シリアライズとアンシリアライズについて
データベースに配列データを保存する時、データの形式が固定ならカラムとして持たせてしまえば良いんですが、データ構造が場合によって変わることもあると思います。
例えば、賃貸検索サービスのサイト内で検索が行われた時の検索条件の履歴データを保存したい時
都道府県だけで絞り込む人も居れば、駅を複数選択して沿線で探す人も居るでしょう。
こだわり検索条件を組み合わせて、〇〇駅と〇〇駅から徒歩10分以内のバス・トイレ別などという条件で検索する人も居るでしょう。

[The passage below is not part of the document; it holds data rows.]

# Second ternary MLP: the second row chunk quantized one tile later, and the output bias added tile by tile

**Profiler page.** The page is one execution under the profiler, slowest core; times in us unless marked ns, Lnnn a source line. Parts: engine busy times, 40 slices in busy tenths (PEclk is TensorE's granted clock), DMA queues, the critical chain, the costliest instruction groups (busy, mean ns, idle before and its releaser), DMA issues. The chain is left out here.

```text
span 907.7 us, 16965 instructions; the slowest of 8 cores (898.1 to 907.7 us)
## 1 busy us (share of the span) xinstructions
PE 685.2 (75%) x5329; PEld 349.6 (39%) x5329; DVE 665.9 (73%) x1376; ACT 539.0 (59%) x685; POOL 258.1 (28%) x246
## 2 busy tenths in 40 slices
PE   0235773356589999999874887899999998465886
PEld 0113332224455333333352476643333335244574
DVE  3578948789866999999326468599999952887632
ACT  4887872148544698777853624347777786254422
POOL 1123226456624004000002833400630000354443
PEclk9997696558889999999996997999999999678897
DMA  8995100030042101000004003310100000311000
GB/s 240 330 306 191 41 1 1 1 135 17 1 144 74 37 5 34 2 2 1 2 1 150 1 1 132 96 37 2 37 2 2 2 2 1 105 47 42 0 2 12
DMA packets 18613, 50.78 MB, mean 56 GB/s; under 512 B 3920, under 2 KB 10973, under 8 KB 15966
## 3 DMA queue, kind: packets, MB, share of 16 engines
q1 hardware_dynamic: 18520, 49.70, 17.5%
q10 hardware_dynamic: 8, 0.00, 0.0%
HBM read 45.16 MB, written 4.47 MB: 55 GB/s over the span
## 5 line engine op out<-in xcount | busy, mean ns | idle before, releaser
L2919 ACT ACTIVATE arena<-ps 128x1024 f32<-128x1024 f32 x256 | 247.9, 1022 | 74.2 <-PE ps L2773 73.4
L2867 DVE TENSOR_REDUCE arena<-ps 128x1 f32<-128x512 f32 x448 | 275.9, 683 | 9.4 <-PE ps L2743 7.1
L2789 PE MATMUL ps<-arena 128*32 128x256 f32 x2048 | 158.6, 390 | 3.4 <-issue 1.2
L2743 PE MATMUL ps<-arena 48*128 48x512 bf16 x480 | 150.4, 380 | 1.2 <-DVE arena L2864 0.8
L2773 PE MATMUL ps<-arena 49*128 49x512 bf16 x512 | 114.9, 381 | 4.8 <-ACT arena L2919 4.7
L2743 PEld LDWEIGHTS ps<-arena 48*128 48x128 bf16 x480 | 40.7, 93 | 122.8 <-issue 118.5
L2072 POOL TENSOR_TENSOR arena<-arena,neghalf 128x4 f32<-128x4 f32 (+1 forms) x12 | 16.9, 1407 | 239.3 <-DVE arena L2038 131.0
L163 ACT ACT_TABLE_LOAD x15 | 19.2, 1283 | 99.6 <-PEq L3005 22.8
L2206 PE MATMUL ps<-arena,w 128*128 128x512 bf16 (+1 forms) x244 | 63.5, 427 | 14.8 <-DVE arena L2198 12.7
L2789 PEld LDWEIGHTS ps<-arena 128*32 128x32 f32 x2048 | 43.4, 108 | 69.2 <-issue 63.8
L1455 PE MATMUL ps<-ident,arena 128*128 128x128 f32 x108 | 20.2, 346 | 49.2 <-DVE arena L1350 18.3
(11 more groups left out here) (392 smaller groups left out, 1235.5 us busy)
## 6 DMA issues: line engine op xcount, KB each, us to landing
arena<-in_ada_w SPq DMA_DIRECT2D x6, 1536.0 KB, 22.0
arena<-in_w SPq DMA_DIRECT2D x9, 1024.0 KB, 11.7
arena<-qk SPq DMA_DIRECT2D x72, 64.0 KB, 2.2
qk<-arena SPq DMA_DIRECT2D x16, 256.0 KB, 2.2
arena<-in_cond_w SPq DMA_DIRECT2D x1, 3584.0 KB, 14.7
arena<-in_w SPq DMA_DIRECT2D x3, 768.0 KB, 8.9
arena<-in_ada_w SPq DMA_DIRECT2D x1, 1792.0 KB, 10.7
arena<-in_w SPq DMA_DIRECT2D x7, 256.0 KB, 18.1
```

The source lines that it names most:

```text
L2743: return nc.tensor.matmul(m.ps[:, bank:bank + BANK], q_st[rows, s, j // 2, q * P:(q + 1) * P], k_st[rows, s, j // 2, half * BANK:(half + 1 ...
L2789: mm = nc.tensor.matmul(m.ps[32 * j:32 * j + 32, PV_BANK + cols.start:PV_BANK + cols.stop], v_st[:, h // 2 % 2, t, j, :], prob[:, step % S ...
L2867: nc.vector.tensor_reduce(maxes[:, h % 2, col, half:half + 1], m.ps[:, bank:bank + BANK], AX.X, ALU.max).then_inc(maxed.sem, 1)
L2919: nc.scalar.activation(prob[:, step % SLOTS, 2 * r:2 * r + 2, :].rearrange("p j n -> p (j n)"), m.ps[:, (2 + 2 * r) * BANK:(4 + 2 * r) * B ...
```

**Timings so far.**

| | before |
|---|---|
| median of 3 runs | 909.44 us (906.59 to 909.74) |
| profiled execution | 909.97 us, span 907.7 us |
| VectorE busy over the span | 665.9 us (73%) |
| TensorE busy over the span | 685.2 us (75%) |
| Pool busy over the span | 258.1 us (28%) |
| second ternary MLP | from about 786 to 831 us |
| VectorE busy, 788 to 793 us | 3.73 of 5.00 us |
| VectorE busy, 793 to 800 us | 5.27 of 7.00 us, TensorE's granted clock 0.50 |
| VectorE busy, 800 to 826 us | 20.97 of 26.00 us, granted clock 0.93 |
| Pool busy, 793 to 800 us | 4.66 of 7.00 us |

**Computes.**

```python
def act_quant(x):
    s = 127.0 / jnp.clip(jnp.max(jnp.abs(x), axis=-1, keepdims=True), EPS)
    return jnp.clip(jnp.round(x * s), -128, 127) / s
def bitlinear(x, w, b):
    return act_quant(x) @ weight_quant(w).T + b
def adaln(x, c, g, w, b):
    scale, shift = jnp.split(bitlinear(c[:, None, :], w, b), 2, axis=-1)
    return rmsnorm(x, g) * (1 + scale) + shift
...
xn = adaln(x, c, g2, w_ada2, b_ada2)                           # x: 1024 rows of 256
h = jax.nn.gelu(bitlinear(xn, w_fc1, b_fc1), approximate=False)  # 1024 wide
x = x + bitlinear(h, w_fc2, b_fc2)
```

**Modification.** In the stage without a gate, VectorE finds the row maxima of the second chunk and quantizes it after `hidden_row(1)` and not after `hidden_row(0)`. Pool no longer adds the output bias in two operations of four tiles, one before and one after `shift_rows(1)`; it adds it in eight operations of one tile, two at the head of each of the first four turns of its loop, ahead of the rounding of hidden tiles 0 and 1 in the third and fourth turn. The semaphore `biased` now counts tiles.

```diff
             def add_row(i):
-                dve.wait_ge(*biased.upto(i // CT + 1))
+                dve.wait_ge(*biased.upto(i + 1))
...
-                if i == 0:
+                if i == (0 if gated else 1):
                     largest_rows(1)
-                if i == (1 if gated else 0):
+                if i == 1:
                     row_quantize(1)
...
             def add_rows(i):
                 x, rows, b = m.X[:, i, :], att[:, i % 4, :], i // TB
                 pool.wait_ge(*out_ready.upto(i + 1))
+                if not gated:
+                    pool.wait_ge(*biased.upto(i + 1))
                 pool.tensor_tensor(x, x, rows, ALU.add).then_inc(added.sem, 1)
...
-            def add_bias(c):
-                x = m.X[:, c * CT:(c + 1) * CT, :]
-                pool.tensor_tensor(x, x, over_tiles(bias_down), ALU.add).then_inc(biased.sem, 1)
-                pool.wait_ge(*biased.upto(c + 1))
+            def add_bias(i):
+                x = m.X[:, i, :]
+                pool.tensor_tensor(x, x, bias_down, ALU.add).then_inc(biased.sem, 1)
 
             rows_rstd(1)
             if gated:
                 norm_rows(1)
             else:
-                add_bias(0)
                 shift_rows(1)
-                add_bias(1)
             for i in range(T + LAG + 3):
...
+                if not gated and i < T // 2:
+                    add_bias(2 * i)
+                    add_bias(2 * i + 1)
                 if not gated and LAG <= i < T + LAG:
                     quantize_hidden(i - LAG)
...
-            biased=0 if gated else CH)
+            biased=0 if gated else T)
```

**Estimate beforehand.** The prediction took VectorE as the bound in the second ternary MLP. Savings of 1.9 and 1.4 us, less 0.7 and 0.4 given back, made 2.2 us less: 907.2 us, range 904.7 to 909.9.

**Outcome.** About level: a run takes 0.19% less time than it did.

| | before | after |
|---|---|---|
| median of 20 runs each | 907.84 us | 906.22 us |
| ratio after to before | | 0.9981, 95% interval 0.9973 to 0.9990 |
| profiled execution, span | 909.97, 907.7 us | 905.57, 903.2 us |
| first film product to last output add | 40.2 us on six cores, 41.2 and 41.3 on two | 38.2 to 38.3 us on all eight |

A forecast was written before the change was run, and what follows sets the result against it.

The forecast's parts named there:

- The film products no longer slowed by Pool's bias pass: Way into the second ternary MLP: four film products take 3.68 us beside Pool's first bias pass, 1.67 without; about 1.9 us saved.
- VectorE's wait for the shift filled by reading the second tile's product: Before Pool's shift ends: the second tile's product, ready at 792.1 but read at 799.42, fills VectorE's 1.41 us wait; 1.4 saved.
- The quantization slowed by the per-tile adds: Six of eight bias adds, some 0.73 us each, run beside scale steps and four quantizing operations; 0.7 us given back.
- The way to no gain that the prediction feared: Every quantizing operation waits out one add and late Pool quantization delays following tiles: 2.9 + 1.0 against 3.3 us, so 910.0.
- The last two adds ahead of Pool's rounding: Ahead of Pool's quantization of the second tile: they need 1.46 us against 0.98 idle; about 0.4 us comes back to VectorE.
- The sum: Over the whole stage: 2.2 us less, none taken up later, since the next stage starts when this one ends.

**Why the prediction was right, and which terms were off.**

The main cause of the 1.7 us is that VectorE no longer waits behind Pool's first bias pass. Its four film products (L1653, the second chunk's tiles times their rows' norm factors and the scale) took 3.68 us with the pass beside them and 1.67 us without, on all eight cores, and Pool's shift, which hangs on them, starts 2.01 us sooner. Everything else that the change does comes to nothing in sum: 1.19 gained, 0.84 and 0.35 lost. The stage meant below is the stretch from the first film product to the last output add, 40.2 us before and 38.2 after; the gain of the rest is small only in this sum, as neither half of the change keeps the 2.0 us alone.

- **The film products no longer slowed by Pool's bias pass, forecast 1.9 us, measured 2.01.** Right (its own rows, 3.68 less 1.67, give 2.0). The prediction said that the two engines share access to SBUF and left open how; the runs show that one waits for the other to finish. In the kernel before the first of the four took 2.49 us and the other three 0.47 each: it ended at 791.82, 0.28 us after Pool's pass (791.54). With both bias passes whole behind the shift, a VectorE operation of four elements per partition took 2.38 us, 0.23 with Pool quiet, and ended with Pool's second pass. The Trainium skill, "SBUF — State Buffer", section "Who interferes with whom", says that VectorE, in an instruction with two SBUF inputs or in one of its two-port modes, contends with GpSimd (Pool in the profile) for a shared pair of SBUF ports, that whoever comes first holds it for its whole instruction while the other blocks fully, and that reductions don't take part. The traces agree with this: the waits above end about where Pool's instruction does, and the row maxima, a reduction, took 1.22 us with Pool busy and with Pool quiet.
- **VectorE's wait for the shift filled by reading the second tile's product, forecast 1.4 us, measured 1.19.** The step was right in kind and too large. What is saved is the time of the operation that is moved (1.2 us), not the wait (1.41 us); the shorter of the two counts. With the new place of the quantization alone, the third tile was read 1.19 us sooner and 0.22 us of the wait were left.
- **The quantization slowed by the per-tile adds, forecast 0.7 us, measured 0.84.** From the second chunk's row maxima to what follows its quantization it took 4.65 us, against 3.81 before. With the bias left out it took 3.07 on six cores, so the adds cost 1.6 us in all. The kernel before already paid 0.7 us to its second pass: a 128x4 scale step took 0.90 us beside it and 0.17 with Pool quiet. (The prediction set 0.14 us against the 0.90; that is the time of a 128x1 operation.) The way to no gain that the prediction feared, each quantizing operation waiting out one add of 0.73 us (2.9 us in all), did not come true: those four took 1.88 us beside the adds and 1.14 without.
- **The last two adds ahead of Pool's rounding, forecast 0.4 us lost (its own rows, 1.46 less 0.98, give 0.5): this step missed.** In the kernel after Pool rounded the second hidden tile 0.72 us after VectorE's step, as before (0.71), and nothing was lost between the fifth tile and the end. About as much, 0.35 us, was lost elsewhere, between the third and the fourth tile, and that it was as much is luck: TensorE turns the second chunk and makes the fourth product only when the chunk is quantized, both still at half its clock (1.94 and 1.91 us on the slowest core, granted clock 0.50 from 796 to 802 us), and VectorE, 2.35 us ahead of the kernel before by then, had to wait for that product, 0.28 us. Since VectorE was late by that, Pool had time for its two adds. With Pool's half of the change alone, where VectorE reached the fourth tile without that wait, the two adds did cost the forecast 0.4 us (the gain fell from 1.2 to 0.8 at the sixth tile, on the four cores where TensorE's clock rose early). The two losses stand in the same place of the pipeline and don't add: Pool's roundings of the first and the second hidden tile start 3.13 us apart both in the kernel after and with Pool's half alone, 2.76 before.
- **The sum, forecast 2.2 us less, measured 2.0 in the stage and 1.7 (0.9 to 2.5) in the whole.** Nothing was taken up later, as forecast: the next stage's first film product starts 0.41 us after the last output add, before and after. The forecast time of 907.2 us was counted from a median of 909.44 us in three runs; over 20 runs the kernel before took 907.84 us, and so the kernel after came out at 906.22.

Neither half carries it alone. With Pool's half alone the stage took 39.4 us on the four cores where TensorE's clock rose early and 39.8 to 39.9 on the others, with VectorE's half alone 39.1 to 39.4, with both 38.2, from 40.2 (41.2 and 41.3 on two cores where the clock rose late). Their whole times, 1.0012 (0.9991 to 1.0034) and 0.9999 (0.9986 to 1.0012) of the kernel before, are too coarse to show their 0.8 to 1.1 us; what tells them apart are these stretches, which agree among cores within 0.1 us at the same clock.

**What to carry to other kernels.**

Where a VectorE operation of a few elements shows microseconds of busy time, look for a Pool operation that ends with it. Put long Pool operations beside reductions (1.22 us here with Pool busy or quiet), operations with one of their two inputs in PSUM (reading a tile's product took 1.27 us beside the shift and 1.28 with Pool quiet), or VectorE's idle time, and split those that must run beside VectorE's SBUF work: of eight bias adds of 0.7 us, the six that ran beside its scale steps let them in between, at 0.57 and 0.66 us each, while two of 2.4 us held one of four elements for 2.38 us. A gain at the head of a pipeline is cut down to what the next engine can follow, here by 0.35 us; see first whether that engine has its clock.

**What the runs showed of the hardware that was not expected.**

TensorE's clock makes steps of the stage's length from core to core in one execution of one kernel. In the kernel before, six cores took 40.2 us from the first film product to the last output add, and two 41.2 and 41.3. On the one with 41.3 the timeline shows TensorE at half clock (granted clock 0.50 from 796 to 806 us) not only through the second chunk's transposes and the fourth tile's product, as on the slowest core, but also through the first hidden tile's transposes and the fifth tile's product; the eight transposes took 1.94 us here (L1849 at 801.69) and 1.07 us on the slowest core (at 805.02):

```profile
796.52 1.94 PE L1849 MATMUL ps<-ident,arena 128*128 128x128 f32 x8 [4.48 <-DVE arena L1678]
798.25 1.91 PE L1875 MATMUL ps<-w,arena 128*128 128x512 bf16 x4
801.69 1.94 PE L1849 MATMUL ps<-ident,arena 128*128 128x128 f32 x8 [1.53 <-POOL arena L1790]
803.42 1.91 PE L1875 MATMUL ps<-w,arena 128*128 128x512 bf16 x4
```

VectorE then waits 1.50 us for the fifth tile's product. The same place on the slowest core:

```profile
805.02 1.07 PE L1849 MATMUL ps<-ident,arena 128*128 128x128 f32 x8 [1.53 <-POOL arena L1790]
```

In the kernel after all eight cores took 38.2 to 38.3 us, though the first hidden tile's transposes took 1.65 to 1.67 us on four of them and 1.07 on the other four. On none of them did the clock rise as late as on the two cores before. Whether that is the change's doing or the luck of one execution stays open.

それらの様々な条件を検索条件ログとして持たせる時、データを連想配列化した後、シリアライズしてデータベースに保存しておくのが便利です。
シリアライズとは
シリアライズとは、”様々な構造のデータ”を”一定のフォーマットデータ”に変換したものを指します。
データを直列化することを意味します。
配列をシリアライズする方法
配列をシリアライズする場合、serialize()という関数が用意されています。
引数もシリアライズしたい配列を渡すだけなので、覚えることが少なく、簡単です。
<?php
// シリアライズ化する元データ
$search = array(
"pref" => 1,
"station" => array(12, 15),
"station_range" => 2,
"other" => array(
"bath" => 2
),
);
// シリアライズを行う
$serialize = serialize($search);
// 表示
var_dump($serialize);
serialize()を実行すると、戻り値でシリアライズ化されたstring型データが取得できます。
シリアライズの形式
配列をシリアライズすると、以下のような形式に変換されます。
string(117) "a:4:{s:4:"pref";i:1;s:7:"station";a:2:{i:0;i:12;i:1;i:15;}s:13:"station_range";i:2;s:5:"other";a:1:{s:4:"bath";i:2;}}"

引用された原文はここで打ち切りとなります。